### HOW TO COMPLETE THIS TASK
Where the records below reach the line containing "1. The hunks, in order.", start transcribing, and end with the line containing "issued at f == 1.", exactly and with nothing else added.

======== MATERIAL SHOWN

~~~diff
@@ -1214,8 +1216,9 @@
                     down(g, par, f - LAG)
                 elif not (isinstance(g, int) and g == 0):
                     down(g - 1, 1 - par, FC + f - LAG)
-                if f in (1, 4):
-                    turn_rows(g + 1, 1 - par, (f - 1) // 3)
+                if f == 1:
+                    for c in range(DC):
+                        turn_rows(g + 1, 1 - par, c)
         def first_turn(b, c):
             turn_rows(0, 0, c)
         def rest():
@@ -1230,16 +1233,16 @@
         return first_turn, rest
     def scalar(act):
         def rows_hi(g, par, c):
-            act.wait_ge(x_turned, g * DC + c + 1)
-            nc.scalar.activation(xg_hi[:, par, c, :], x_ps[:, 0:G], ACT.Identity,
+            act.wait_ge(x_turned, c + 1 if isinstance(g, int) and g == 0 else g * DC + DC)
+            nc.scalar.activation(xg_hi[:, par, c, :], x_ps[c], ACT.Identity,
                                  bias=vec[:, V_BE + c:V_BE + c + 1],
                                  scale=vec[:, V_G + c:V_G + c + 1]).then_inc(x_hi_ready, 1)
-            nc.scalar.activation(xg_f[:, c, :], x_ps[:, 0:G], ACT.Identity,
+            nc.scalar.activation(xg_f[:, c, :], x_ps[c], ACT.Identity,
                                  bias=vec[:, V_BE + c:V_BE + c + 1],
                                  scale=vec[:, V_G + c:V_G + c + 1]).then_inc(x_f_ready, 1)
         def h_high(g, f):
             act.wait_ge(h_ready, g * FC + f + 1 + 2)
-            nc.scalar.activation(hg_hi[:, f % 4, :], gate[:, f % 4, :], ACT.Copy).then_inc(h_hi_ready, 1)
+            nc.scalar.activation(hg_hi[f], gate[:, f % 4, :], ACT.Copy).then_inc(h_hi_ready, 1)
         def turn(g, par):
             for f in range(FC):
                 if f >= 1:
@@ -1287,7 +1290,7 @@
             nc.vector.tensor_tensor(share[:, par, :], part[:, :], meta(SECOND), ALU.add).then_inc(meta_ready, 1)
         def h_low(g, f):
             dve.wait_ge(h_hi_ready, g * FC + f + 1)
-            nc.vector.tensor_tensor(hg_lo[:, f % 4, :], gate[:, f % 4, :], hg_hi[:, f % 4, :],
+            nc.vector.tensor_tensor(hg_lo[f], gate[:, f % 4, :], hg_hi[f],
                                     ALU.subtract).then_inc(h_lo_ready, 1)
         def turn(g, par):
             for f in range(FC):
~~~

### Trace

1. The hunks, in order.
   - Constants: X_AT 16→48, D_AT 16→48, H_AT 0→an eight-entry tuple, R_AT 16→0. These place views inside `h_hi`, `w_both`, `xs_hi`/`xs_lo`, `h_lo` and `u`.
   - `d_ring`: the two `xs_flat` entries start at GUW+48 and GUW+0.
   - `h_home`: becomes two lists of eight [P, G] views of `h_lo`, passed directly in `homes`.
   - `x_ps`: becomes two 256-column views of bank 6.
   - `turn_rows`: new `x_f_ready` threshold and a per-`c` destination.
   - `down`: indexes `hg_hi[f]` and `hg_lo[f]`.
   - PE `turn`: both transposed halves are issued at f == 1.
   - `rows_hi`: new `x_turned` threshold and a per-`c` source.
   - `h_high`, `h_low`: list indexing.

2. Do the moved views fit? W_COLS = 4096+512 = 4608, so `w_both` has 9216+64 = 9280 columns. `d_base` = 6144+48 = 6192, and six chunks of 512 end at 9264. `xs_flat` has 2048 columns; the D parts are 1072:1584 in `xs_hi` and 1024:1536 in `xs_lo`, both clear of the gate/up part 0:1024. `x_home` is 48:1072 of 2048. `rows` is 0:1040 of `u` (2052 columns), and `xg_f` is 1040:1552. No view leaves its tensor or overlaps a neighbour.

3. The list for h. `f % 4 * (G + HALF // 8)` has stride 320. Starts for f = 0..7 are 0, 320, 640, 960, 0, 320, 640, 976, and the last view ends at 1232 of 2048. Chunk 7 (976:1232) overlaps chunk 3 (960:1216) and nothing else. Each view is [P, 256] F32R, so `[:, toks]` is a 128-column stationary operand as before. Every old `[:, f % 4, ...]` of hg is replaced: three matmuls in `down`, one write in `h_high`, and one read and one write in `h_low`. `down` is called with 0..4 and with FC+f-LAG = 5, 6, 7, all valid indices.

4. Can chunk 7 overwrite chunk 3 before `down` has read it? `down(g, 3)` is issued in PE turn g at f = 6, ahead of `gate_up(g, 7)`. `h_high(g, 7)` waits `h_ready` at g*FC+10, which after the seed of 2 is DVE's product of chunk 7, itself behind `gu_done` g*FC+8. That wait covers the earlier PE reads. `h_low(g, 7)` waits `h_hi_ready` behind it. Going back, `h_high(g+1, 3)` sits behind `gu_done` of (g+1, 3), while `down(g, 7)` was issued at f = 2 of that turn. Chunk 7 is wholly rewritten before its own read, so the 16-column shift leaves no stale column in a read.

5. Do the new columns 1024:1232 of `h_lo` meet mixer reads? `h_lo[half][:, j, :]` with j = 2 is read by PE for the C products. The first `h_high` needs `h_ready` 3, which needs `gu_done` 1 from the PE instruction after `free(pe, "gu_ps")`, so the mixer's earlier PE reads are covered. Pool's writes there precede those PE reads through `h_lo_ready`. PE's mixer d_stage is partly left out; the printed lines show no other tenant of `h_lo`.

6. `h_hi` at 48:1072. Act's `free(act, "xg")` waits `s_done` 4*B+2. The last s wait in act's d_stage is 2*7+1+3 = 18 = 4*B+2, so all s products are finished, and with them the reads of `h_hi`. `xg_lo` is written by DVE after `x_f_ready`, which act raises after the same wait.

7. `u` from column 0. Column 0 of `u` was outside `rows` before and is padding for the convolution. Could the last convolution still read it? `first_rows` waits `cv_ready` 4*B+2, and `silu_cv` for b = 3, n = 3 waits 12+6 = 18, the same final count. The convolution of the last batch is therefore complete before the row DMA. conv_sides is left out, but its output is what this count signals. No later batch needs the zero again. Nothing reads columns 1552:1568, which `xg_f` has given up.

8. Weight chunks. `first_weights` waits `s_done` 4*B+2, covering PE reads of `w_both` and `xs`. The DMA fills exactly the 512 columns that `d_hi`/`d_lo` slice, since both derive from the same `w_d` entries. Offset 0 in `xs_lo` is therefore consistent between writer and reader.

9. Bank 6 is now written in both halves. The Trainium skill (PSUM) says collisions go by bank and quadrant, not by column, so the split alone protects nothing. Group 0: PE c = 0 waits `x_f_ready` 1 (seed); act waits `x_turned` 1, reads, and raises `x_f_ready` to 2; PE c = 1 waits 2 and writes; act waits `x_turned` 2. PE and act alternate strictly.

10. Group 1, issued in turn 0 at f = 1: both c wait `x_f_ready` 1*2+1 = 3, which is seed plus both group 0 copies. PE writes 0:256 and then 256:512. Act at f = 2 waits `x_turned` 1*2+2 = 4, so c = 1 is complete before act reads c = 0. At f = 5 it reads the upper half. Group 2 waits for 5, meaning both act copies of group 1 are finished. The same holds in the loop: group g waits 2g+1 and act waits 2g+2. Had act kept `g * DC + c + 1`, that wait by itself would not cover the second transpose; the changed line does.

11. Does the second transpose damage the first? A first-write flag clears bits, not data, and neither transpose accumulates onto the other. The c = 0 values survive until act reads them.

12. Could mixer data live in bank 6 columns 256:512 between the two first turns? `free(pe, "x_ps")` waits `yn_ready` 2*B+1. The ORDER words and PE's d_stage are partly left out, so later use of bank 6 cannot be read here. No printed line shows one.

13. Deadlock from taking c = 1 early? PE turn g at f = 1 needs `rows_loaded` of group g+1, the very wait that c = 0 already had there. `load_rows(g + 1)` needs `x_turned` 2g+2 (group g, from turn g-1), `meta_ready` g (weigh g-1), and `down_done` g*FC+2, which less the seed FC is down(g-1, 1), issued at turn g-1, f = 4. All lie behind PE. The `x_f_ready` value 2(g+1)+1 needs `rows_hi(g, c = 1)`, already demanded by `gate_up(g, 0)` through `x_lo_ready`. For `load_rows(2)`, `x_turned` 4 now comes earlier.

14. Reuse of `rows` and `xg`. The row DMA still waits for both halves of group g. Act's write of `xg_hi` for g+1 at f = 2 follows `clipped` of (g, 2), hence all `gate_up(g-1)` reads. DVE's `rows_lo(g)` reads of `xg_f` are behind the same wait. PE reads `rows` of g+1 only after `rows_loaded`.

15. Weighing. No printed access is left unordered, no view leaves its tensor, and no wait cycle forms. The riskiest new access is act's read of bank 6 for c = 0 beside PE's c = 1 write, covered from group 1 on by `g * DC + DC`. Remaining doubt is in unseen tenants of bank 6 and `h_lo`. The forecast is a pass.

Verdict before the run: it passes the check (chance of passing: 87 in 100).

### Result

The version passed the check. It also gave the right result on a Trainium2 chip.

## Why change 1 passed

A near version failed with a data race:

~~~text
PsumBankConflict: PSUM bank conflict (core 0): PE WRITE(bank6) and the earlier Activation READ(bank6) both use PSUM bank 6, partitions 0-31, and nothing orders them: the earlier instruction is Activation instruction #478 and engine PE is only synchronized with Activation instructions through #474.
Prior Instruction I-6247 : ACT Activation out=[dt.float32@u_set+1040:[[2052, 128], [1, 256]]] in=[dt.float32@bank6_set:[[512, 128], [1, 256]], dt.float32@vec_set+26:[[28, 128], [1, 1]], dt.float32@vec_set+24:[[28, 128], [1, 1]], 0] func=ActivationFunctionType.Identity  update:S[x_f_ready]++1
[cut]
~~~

================

### ANSWER TO THE PROBLEM
1. The hunks, in order.
   - Constants: X_AT 16→48, D_AT 16→48, H_AT 0→an eight-entry tuple, R_AT 16→0. These place views inside `h_hi`, `w_both`, `xs_hi`/`xs_lo`, `h_lo` and `u`.
   - `d_ring`: the two `xs_flat` entries start at GUW+48 and GUW+0.
   - `h_home`: becomes two lists of eight [P, G] views of `h_lo`, passed directly in `homes`.
   - `x_ps`: becomes two 256-column views of bank 6.
   - `turn_rows`: new `x_f_ready` threshold and a per-`c` destination.
   - `down`: indexes `hg_hi[f]` and `hg_lo[f]`.
   - PE `turn`: both transposed halves are issued at f == 1.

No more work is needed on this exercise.